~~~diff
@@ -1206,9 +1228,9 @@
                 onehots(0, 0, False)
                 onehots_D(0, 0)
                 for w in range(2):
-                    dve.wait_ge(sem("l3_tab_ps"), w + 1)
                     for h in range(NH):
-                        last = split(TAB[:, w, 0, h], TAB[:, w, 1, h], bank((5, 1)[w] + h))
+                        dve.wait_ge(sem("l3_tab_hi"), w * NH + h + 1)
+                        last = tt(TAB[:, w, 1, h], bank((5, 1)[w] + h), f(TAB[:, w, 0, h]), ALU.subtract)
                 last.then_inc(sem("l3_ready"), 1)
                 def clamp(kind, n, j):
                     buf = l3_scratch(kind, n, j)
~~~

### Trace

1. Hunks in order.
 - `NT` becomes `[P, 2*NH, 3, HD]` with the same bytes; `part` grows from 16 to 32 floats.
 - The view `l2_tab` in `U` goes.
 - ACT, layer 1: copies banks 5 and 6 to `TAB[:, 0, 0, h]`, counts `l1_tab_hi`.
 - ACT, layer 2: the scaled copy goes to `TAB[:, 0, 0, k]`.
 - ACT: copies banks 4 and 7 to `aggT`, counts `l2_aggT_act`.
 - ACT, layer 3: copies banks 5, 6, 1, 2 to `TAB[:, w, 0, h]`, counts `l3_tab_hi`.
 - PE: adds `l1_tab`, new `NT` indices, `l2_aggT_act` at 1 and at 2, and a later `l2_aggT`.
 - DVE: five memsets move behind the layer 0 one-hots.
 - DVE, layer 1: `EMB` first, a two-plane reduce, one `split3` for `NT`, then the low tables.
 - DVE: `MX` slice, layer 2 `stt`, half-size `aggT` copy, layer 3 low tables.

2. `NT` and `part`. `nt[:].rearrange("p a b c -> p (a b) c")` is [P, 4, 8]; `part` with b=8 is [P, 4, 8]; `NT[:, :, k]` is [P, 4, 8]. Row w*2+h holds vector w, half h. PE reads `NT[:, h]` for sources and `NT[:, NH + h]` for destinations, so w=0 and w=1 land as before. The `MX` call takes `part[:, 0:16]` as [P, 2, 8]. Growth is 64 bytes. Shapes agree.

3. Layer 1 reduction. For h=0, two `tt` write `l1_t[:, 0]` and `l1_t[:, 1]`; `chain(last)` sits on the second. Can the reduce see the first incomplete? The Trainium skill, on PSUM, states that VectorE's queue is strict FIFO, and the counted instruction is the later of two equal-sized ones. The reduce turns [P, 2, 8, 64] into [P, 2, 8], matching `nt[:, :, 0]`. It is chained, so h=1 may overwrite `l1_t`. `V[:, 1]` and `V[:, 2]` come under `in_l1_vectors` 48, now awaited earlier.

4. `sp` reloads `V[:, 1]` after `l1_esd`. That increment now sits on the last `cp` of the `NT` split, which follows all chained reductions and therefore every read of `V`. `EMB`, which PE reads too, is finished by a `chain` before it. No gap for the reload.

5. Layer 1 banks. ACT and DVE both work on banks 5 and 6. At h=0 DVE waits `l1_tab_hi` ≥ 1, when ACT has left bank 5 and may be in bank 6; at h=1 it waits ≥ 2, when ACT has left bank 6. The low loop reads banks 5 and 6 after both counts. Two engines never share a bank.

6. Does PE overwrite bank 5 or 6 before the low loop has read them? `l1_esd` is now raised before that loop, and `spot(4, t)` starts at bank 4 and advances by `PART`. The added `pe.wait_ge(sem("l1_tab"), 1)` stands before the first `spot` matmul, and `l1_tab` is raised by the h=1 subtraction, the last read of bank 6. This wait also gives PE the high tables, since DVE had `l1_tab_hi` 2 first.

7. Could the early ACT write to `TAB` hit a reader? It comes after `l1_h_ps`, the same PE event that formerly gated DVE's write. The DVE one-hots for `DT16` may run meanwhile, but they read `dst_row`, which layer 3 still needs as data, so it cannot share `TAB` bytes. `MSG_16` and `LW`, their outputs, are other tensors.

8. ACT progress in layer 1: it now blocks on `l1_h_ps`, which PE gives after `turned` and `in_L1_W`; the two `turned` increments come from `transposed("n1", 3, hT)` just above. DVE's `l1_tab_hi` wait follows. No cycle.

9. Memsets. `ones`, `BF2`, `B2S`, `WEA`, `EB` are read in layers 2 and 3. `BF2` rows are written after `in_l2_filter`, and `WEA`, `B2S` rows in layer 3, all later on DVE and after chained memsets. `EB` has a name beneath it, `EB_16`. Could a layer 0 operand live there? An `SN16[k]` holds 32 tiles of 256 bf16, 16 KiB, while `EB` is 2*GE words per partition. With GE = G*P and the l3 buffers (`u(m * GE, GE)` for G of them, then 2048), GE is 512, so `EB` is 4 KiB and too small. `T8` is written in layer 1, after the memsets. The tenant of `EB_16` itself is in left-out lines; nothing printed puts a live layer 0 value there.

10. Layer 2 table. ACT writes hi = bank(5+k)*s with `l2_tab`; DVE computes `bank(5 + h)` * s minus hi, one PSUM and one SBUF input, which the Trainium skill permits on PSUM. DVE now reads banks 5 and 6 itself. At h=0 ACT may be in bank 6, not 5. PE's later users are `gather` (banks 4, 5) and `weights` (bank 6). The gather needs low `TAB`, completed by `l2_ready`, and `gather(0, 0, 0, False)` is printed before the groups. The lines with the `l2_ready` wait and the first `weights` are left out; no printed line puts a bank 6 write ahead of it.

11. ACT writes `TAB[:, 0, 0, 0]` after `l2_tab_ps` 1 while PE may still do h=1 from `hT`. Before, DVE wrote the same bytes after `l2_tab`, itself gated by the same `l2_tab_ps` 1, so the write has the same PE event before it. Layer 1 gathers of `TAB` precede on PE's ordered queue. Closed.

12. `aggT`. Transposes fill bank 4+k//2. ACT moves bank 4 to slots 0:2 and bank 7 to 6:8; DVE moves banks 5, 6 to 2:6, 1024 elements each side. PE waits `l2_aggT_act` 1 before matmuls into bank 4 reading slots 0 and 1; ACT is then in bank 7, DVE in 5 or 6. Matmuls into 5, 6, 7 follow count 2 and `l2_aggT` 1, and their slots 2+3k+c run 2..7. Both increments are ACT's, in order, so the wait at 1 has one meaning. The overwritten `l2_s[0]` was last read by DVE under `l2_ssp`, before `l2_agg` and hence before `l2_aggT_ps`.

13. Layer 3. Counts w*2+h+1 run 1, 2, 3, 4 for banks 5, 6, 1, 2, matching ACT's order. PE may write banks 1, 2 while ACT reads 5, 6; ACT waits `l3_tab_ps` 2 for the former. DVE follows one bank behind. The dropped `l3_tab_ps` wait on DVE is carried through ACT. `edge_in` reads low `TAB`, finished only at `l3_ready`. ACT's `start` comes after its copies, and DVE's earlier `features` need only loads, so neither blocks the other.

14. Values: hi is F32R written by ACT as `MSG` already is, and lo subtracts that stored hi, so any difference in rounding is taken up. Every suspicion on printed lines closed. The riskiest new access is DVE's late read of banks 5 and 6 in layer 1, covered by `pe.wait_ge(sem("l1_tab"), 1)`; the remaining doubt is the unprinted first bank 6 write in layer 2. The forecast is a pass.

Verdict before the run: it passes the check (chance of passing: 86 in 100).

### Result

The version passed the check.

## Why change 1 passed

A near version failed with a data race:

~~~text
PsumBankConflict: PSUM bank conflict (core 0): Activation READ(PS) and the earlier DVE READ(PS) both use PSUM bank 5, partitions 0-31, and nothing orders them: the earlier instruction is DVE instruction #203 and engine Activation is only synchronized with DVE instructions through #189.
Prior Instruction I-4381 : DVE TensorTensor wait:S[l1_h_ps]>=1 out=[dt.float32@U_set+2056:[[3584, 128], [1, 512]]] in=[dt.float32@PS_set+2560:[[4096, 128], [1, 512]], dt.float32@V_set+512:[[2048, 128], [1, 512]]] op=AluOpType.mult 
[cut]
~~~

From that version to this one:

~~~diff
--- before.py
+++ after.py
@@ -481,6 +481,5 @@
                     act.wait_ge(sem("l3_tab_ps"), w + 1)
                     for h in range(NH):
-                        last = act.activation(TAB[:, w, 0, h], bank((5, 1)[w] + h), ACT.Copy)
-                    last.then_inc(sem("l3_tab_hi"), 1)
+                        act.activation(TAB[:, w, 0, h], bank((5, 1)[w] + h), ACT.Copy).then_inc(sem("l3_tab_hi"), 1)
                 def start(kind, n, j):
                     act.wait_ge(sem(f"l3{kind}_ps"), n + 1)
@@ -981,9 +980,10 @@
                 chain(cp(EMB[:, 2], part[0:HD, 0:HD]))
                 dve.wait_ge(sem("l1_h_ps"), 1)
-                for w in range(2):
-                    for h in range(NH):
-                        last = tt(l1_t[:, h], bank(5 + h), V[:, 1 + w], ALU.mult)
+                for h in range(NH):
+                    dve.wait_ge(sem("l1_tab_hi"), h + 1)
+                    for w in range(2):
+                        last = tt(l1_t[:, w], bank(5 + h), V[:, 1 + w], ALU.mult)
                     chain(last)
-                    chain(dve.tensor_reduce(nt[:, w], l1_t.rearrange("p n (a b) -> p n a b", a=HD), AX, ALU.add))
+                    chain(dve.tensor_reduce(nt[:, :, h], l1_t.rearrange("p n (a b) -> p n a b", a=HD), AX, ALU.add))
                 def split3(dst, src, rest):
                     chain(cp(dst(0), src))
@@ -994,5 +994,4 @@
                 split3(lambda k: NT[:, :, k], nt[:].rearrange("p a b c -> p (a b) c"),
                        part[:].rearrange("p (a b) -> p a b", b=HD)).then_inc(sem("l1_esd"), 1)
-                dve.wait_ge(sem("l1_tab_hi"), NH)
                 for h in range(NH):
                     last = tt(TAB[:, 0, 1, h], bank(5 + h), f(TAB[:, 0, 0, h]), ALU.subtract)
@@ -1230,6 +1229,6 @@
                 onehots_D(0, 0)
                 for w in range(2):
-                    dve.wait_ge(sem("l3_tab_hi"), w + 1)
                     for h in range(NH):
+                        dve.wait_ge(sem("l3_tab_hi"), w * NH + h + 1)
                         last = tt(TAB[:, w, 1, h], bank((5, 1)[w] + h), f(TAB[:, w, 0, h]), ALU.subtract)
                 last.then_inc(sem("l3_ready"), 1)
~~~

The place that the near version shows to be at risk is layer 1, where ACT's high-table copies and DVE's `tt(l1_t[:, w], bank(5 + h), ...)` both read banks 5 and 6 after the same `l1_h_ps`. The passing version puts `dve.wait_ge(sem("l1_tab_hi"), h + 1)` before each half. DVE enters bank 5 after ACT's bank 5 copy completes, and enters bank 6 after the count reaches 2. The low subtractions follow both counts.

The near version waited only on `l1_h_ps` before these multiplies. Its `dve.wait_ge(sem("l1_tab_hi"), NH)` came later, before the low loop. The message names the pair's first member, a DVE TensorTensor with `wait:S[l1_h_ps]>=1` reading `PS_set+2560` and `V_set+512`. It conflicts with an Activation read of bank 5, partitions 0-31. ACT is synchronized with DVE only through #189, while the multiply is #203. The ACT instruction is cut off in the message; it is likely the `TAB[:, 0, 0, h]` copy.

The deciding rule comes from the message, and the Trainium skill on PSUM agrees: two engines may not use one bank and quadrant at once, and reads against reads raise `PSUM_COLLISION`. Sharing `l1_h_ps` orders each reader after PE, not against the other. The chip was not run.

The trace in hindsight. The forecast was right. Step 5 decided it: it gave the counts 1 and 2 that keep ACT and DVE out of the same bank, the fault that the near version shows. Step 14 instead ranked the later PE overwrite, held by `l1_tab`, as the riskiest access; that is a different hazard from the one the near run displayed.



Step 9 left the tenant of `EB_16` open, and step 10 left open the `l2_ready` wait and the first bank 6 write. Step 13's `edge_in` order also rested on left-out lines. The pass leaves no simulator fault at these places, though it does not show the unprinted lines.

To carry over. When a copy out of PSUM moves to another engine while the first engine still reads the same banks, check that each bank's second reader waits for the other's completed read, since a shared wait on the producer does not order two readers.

What the task requires
Each line of the records that contains the string "goes" must be copied.

Solution below
 - The view `l2_tab` in `U` goes.
 - ACT, layer 2: the scaled copy goes to `TAB[:, 0, 0, k]`.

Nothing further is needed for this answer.